Ein Rückblick

Selten habe ich mich in Österreich so befremdet gefühlt wie in den Wochen nach den Sanktionen der EU-14. Ein Rückblick.

Es gibt Zeiten, da ist mir das Land, in dem ich seit über 20 Jahren lebe, vertrauter als jenes, in dem ich aufgewachsen bin. Es gibt aber auch Zeiten der Befremdung. Die Wochen nach den sogenannten EU-Sanktionen gegen Österreich waren eine solche Zeit.

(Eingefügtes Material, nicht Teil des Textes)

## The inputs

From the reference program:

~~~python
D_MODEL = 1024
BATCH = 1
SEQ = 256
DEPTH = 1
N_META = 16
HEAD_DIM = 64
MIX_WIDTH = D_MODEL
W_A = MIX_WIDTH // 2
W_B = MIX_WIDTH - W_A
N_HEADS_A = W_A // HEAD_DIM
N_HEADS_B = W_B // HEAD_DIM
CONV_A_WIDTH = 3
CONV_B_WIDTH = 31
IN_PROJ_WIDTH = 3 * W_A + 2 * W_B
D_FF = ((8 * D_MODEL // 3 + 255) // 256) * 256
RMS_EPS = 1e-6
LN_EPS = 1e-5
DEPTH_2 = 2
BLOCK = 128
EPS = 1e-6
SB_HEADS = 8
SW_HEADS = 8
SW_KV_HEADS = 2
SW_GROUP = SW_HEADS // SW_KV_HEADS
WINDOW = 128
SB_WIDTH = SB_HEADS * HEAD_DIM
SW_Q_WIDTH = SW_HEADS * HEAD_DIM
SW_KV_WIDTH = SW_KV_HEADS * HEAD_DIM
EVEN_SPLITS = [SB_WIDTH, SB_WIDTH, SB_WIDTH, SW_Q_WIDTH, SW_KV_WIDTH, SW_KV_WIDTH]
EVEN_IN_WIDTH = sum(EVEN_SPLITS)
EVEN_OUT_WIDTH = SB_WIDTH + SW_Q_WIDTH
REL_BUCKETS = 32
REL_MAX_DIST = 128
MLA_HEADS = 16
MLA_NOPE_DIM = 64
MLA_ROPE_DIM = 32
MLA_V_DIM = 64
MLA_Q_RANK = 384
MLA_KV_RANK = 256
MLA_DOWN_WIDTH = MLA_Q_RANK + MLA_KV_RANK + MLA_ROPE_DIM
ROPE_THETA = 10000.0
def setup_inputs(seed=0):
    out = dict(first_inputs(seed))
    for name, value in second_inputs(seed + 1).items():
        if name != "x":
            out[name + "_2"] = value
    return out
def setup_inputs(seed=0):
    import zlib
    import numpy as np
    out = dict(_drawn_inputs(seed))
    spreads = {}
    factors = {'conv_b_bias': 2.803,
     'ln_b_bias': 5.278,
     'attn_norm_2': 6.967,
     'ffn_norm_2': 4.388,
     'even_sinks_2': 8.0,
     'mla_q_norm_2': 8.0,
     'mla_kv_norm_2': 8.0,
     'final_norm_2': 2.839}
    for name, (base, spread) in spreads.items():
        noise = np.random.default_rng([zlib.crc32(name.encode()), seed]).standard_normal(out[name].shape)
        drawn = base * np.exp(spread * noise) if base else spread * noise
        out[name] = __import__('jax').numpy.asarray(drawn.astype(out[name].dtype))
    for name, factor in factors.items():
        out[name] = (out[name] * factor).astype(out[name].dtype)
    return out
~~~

Zunächst war da nur ein Eindruck der Unangemessenheit, der moralischen Überhitzung. Ich habe die Gefahr, die da nach der Bildung der schwarz-blauen Koalition von den EU-14 an die Wand gemalt wurde, einfach nicht als solche empfunden. Aber ich hatte auch längst eine Innensicht auf die hiesigen Verhältnisse angenommen, gestützt auf die Intuition, dass es der Partei des Anstoßes weniger darum ging, die Demokratie zu zerschlagen, als darum, endlich selbst an jene Tröge zu gelangen, von denen sie der rot-schwarze Proporz so lange ferngehalten hatte.

Ohne Risiko war ein solches Phlegma freilich nicht. Denn hatte Jörg Haider nicht mit SS-Veteranen gefeiert, die Beschäftigungspolitik der Nazis gelobt und Churchill mit Hitler gleichgesetzt? Hatte er nicht gedroht, man werde in den Redaktionen für Ordnung sorgen, wenn man erst an der Macht sei? Und war seine Partei nicht immer wieder durch vehemente Fremdenfeindlichkeit aufgefallen? All das war durch die internationalen Medien gegangen, fürviele meiner Landsleute war es das Erste, was ihnen zum politischen Österreich einfiel. Wo die Grenze zwischen Dampfplaudern und Dampfmachen verläuft, erkennt man oft nur aus der Nähe.


Die Sanktionen sind bekanntlich nach hinten losgegangen, sie waren nicht durchdacht und erwiesen sich bald als das größte Geschenk, das man der umstrittenen Regierung machen konnte. „So geht's eben, wenn man das Richtige tut, aber nicht richtig“, schrieb Werner A. Perger in der „Zeit“. Die Isolation nach außen schuf eine Welle des Trotzes im Inneren. Und hier liegt die Quelle für meine Befremdung. Es mag eine Zumutung sein, ausgerechnet von einem Land, das von allen an den Pranger gestellt wird, Größe zu erwarten. Aber in dem Klima, das damals herrschte, war eine offene, besonnene Diskussion darüber, wie man überhaupt in eine solche Lage geraten war, kaum noch möglich. Das offizielle Österreich war in seiner Lieblingsrolle, der des unschuldigen Opfers. Die Sanktionen waren plötzlich nur noch eine willkürliche Schikane der Großen gegen ein kleines und darum wehrloses Land.

Und dann die Krönung. Nach der Aufhebung der Sanktionen pilgerten einige Regierungsmitglieder nach Mariazell. Das Signal war klar: Dem Herrgott sei Dank war die unerklärliche Heimsuchung vorübergezogen, und zugleich war man durch den Segen des Höchsten von der Schändlichkeit jener Äußerungen gereinigt, ohne die es die Sanktionen nie gegeben hätte.